Les relations politiques des îles Sandwich avec les gouvernemens des nations civilisées se bornent, jusqu’à ce jour, à deux actes : le premier est celui par lequel, le 25 février 1794, Tamea-Mea se reconnut, lui et les siens, sujets de S. M. B. Le second acte politique est le traité de commerce signé le 23 décembre 1826, entre Kauikeaouli et le gouvernement des États-Unis. La teneur de ce traité n’implique aucun avantage exclusif pour les Américains ; elle assure seulement la protection du gouvernement des îles Sandwich aux citoyens et aux propriétés des citoyens des États-Unis, contre tous ennemis, en cas de guerre ; il consacre l’admission, dans les ports des îles Sandwich, des bâtimens américains, et leurs droits à commercer avec la population de ces îles. Les articles suivans établissent certaines règles pour le sauvetage des navires américains qui feraient naufrage sur les côtes des îles Sandwich et pour l’arrestation des déserteurs ; le traité se termine enfin par la clause usuelle : que le commerce américain jouira de tous les avantages qui pourraient être accordés à la nation la plus favorisée, stipulant, sur ce point, pleine réciprocité pour le commerce des îles Sandwich avec les États-Unis.

Les Anglais n’ont pas voulu faire un traité avec un pays dont ils se regardent comme les suzerains, car ce traité aurait remis leurs droits en litige ; ils se sont donc abstenus de tout acte politique avec le gouvernement sandwichien, depuis l’acte de cession. Les Américains, au contraire, pressentant qu’un jour les Anglais pourront faire valoir leurs droits acquis sur les îles Sandwich, ont voulu consacrer par un traité les avantages dont ils jouissent aujourd’hui, et qu’ils auraient pu se voir enlever peut-être par la prise de possession d’un autre gouvernement. Ce traité doit être alors pour eux une garantie. Les Américains ont été guidés en cela par une sage prévoyance ; ils ont reconnu toute l’importance commerciale qu’acquerront les îles Sandwich, et ont voulu mettre leur commerce à l’abri d’une révolution dans le gouvernement.

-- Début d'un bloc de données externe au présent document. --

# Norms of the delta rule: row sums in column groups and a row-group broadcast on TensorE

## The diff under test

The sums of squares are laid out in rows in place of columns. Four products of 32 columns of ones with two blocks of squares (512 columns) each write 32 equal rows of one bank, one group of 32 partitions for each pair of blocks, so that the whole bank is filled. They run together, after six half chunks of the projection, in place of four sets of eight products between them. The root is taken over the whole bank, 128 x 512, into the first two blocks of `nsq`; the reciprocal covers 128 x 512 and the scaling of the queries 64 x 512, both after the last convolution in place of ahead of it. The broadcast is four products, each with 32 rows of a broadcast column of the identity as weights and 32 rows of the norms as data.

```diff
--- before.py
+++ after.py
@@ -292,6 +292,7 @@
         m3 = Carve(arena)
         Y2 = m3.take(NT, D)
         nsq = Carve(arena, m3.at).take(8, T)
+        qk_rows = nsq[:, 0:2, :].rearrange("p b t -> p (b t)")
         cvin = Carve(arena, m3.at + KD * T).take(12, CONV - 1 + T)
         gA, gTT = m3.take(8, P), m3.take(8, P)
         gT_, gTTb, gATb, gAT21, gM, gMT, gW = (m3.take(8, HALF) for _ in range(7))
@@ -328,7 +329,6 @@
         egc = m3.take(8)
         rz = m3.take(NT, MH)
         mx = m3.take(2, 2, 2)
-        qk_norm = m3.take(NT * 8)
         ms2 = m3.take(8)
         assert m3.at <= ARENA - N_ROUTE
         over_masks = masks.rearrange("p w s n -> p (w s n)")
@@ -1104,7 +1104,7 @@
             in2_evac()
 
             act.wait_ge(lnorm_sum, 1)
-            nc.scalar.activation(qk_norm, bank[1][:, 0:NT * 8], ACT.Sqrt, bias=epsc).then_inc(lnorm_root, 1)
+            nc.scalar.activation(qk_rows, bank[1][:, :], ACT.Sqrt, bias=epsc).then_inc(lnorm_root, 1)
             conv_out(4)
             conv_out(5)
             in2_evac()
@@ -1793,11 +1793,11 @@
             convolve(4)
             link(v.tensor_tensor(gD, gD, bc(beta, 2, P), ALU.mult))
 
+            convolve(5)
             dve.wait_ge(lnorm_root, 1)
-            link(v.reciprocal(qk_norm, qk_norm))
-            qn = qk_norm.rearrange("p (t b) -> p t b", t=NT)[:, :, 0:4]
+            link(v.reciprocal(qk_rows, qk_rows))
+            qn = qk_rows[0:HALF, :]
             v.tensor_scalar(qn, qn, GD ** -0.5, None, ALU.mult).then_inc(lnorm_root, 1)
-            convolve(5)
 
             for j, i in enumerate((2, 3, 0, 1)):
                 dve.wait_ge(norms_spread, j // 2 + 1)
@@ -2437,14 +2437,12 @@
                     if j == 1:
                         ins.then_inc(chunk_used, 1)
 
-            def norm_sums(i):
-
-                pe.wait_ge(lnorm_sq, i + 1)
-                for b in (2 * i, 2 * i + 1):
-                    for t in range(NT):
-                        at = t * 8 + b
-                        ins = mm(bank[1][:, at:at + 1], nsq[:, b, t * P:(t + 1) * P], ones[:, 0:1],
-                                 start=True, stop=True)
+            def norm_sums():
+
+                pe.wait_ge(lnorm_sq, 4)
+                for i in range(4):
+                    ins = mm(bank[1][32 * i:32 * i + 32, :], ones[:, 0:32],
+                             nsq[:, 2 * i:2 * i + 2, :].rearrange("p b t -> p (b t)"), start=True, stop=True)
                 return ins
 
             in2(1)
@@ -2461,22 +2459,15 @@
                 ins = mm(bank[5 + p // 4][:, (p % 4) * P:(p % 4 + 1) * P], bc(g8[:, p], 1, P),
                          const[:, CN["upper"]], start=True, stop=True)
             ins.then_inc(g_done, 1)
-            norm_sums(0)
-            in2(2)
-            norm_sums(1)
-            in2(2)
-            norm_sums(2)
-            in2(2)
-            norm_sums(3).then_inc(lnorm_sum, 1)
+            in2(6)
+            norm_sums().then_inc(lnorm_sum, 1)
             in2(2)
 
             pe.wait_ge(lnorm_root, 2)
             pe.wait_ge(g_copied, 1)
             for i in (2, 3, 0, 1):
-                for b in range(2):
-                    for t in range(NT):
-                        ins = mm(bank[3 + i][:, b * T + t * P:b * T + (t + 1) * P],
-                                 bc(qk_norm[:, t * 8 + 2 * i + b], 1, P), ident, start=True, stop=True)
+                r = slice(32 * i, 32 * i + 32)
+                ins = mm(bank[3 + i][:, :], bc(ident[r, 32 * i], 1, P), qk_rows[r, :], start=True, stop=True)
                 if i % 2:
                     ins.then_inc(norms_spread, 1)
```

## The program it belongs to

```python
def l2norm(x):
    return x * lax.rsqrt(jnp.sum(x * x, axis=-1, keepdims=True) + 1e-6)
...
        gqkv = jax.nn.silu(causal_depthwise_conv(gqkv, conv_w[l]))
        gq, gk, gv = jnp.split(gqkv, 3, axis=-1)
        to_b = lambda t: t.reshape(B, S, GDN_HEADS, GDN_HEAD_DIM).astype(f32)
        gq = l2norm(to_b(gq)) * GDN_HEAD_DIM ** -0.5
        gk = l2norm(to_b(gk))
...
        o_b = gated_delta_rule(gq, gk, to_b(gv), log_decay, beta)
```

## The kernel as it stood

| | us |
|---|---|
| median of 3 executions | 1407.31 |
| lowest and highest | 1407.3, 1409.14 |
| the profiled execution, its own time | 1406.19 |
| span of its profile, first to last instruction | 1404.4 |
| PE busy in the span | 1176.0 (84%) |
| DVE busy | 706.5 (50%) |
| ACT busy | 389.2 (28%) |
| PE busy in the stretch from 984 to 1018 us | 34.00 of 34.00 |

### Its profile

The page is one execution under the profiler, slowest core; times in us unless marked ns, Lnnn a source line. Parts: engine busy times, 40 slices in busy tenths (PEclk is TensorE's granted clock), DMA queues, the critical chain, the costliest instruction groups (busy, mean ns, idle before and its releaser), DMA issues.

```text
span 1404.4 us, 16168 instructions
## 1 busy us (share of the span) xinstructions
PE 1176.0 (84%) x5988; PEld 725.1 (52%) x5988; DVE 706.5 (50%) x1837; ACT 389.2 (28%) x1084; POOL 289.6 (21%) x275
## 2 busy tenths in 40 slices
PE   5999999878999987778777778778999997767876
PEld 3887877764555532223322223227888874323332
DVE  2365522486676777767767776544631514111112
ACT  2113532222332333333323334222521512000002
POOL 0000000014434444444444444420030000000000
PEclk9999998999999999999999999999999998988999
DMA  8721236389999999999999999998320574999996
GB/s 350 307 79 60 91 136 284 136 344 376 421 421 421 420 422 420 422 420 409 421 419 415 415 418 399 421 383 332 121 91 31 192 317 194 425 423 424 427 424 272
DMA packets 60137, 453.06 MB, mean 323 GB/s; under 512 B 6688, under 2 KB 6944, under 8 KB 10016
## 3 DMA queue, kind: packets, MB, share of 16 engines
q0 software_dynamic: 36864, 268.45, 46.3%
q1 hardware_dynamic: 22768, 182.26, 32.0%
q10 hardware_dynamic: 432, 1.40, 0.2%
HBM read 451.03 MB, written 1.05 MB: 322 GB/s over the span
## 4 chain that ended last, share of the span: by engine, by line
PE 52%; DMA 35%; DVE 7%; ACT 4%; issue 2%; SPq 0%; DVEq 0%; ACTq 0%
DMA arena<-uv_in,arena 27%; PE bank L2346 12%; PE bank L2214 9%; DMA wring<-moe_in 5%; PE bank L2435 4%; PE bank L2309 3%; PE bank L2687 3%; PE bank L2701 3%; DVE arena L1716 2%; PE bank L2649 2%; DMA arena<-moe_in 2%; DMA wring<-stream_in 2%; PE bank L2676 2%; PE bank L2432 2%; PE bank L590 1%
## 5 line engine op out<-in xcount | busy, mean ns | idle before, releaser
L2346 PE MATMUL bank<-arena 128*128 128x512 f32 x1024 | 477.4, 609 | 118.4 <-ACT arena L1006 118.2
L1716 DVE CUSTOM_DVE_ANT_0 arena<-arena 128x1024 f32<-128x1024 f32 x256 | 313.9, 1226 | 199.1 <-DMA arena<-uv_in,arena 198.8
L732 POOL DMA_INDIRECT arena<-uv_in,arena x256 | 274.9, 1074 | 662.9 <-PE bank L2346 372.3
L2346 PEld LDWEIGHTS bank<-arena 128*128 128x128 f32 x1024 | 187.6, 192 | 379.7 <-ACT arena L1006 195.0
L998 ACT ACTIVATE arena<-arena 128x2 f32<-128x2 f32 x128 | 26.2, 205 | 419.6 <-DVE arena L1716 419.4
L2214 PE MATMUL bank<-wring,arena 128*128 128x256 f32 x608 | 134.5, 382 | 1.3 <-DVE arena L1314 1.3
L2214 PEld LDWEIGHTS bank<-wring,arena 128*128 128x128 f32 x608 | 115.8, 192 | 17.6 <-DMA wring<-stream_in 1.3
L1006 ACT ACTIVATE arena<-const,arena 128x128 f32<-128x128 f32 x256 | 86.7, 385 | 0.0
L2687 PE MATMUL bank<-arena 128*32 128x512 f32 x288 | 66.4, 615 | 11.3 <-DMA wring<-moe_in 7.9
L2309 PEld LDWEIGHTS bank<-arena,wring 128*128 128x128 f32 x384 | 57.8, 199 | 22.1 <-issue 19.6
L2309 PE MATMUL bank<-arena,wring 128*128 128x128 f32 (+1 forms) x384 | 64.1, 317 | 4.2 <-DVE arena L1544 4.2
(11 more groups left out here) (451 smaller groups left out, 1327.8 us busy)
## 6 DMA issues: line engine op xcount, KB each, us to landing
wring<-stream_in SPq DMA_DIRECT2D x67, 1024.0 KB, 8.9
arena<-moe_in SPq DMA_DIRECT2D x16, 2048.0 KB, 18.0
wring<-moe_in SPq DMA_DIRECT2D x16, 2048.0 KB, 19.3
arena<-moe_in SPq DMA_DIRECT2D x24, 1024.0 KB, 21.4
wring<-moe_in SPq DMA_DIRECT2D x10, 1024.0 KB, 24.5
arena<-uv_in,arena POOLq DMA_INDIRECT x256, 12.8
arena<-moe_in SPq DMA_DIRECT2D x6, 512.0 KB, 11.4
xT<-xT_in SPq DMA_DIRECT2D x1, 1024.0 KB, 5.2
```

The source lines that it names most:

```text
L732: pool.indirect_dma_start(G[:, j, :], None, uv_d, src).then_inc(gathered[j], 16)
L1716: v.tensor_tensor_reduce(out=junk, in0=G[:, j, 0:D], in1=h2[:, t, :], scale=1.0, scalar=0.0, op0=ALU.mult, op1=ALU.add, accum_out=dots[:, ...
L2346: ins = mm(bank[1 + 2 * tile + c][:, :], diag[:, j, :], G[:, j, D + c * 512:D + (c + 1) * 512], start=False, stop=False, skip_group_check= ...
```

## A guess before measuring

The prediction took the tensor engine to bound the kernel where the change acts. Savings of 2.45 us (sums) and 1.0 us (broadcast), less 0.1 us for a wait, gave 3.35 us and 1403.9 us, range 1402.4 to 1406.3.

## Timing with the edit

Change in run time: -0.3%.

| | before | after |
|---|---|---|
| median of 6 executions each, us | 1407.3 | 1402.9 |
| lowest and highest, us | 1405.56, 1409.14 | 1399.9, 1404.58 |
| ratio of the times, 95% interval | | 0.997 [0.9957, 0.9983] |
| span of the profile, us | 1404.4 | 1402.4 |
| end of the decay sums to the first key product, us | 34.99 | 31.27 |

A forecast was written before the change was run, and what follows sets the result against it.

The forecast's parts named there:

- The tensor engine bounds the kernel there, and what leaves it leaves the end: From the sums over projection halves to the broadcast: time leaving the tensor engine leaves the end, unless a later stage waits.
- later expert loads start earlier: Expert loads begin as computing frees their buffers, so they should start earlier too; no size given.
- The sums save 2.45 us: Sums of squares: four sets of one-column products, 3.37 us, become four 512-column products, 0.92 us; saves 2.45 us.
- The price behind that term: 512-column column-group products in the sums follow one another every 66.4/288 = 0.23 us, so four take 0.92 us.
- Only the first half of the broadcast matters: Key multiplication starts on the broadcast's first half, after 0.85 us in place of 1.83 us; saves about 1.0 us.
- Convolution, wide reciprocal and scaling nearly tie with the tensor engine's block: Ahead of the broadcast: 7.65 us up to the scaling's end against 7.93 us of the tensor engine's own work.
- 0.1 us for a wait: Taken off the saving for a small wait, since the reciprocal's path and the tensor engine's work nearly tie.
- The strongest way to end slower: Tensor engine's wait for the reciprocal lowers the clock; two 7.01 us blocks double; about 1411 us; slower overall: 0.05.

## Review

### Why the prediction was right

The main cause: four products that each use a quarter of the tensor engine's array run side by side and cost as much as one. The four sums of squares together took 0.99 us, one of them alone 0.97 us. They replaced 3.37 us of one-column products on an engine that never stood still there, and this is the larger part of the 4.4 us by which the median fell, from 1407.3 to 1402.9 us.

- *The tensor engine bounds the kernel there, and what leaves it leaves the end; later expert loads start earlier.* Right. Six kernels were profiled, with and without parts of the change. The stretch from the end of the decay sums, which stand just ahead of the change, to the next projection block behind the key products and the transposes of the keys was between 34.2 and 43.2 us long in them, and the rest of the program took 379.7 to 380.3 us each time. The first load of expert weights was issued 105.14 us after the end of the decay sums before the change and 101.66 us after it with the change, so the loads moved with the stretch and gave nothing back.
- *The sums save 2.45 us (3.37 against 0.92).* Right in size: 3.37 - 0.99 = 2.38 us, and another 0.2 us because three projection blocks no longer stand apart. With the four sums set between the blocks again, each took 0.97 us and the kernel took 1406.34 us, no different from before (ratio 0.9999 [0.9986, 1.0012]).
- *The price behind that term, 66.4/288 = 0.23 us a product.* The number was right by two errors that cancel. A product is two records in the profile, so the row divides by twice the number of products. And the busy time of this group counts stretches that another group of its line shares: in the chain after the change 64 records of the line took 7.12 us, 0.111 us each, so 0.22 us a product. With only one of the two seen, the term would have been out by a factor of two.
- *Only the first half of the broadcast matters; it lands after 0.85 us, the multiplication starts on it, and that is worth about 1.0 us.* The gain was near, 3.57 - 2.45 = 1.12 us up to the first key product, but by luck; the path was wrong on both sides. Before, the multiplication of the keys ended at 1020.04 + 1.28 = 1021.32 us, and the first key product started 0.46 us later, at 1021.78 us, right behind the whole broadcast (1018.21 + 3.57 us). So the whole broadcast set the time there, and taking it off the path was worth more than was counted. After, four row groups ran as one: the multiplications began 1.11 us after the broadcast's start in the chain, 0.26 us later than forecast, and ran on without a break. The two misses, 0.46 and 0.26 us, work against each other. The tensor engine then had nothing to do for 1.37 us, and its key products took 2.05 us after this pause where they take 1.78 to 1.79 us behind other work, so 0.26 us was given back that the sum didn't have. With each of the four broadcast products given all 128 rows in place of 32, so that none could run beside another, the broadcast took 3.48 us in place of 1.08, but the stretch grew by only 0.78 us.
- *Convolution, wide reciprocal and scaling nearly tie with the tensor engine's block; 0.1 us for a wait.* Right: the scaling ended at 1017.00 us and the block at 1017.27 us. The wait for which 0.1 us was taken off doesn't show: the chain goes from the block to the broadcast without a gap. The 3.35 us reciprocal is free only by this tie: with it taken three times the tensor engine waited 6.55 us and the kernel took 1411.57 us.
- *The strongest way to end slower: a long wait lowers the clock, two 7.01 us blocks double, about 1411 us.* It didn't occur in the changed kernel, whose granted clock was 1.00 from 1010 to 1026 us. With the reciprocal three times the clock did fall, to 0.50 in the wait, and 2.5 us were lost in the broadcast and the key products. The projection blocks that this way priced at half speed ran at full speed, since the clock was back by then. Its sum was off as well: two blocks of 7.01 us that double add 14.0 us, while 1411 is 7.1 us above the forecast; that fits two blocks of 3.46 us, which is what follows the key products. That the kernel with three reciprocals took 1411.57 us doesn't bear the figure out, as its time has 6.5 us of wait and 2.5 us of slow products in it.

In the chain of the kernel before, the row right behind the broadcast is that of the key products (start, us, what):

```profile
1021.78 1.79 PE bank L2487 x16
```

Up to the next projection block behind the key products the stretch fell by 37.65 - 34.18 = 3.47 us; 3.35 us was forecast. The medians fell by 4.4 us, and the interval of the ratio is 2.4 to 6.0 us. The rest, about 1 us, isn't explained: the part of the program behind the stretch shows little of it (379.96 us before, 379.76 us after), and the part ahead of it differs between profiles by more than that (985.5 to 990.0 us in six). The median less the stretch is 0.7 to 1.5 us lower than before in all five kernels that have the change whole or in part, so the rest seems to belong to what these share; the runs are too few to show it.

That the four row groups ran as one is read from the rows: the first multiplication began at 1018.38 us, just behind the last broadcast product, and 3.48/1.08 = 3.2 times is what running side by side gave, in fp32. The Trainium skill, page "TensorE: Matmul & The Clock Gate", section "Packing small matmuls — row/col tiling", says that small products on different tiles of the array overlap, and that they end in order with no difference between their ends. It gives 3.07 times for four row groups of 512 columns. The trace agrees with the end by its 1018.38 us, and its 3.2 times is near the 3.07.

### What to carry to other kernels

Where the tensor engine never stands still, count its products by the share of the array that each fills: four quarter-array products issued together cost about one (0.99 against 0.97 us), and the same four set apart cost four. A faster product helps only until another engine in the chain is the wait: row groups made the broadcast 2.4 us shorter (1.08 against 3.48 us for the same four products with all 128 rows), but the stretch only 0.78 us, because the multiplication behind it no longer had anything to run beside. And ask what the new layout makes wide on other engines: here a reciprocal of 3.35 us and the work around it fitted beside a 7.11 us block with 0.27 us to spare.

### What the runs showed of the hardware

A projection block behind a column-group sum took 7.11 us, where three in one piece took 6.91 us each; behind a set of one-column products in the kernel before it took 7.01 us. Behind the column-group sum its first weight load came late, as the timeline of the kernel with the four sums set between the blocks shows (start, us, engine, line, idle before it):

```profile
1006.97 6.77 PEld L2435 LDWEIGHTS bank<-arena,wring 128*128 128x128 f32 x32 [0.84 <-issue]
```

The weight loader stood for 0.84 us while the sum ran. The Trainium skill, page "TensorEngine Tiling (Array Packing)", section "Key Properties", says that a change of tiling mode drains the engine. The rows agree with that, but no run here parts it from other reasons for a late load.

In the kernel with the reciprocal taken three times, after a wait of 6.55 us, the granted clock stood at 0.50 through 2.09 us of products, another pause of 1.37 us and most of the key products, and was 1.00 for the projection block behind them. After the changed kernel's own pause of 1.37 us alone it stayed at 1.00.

Ne devrions-nous pas profiter de leur exemple et nous assurer par un traité les avantages que la position géographique des îles Sandwich pourra, par la suite, offrir à notre commerce ? Peut-être, plus tard, ne sera-t-il plus temps de le faire. Il est certain qu’aujourd’hui un traité de commerce avec les gouvernemens des îles de l’Océanie n’intéresserait que très peu notre navigation commerciale ; mais ce serait un document qui resterait dans nos archives jusqu’au jour où l’occasion se présentera d’en faire usage.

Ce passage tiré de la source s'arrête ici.